だが指揮者が八面六臂を発揮して全てのパートの司令官となることで、その場その場は次々と彼を筆頭に波乱に立ち向かうオーケストラを追いかけることに飽きないとはいえ、俯瞰したところから(いわばwie aus der Ferneだ)マーラーの音楽を眺めたときに現れるはずのさまざまな距離感が少しぼやけてしまうところもあるように思う。6番でお馴染みのカウベルをわたしは本場のスイスアルプスの山中で何度も聴いたが、谷底にいる豆粒ほどの大きさに見える遠くの牛の首についたその音が、驚くほど近くで聞こえることに驚いた。
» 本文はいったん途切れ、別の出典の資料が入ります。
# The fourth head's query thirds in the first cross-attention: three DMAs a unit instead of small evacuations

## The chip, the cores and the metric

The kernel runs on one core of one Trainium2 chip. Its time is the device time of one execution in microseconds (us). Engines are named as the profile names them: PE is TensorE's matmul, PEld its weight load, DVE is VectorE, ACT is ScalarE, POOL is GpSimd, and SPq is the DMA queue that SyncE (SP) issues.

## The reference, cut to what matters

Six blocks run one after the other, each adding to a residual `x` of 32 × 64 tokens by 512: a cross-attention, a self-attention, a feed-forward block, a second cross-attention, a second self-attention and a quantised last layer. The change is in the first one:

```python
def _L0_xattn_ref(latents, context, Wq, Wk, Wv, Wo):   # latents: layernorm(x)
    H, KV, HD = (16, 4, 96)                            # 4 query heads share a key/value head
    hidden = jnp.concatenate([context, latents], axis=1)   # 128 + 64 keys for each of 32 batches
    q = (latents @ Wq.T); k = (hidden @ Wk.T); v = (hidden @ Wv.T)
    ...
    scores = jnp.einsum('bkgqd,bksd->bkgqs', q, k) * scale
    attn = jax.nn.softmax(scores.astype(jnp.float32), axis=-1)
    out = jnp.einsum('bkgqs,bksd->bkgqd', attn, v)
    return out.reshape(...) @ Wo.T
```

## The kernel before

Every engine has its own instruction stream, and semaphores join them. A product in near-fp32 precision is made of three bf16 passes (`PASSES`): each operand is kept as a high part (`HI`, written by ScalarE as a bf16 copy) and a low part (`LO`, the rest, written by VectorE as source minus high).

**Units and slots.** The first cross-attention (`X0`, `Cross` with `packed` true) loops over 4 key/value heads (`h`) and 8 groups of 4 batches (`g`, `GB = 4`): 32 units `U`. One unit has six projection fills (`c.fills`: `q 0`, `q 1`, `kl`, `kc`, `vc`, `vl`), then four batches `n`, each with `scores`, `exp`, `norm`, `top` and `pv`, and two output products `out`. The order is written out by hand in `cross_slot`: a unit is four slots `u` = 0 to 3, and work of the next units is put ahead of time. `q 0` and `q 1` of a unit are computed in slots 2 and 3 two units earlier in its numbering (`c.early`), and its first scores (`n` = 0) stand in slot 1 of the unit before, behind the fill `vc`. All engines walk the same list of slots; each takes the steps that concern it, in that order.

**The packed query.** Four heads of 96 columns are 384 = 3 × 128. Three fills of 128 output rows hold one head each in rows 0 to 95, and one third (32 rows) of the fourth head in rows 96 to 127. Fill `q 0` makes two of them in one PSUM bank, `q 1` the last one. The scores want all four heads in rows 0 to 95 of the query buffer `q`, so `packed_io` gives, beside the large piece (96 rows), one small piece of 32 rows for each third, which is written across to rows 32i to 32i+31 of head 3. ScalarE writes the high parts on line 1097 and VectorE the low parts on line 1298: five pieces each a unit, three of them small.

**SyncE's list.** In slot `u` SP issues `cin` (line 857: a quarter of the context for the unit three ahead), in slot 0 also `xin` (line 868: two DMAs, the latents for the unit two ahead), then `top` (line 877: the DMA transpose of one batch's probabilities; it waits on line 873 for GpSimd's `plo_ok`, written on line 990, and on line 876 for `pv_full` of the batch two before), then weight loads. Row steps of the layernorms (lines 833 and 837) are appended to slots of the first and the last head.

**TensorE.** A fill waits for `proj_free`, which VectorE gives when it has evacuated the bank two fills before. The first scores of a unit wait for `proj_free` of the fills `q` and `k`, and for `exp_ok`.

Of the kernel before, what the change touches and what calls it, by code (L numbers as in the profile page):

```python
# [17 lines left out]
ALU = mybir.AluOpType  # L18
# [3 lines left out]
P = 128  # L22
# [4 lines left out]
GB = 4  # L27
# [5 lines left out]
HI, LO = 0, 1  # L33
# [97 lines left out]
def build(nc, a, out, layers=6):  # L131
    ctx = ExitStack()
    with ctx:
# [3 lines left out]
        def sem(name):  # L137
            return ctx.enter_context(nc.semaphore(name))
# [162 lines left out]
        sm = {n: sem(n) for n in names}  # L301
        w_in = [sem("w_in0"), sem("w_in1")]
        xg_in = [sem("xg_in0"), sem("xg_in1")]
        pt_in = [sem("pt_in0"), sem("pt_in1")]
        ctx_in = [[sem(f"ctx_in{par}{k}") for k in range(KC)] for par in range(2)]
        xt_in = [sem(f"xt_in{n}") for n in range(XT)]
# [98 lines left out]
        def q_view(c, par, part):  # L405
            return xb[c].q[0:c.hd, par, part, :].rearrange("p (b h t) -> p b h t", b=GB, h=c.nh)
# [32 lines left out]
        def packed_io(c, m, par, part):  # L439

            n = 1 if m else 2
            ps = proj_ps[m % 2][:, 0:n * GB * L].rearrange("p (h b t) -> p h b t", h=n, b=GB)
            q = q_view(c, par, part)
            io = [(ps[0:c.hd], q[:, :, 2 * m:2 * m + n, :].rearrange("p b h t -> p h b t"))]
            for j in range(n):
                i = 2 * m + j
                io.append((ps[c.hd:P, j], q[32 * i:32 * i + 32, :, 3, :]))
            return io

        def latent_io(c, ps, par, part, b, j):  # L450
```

カウベルの導入は単なる牧歌趣味ではなく、マーラーが音楽のうちに俯瞰的な、ほとんど冷酷なほどの距離感を取り入れようとしたことの象徴であろう。今後カーチュンのめまぐるしいタクトに日フィルが機敏に応える緊迫したやりとりの中にもう少し余裕が生まれれば、マーラーの音楽のうちにこの超然としたまなざしが差し込まれ、いわば末期(まつご)の眼が開眼するかもしれない、と期待している。
とはいえこのような欲張った願望じたい、カーチュン・ウォンと日フィルの気迫に何か尋常ならざるものを感じることの裏返しに他ならない。カーチュン・ウォンという音楽家の根底にある明るさ、正のエネルギーというのは凄まじいもので、スコアのどこを切っても血しぶきのように生きた旋律がほとばしる。かなり強調的な指示においてもわざとらしさがない。音楽がよどまない。
それだけに私はこの正の波動がマーラーの屈託をいくらか洗い清めてしまうかもしれないという懸念を抱いて聴き始め、実際その懸念はまったく的外れではないと思うのだが、ひとたびこの力強く生命を讃えるエネルギーの波濤を浴びると、私のように<死>の側のマーラーが好きな聴衆でさえも、終わりにはなんとなく清々しい満足感でコンサートホールを出ることができてしまう。現段階ではまだ指揮者がオーケストラを引っ張っているという感覚があるが、日フィルの凄みが増している以上、今後カーチュンの要求はこれまでとはさらに別水準となることが予想される(そもそも、私が聴けなかった翌日の同演目からして、すでに別水準にあったという声を複数聞いた!)。こうして彼らはいま日本で聴くことのできるマーラー演奏としては、現時点の聴き応えと将来性を合わせて最も気になる組み合わせといってよい。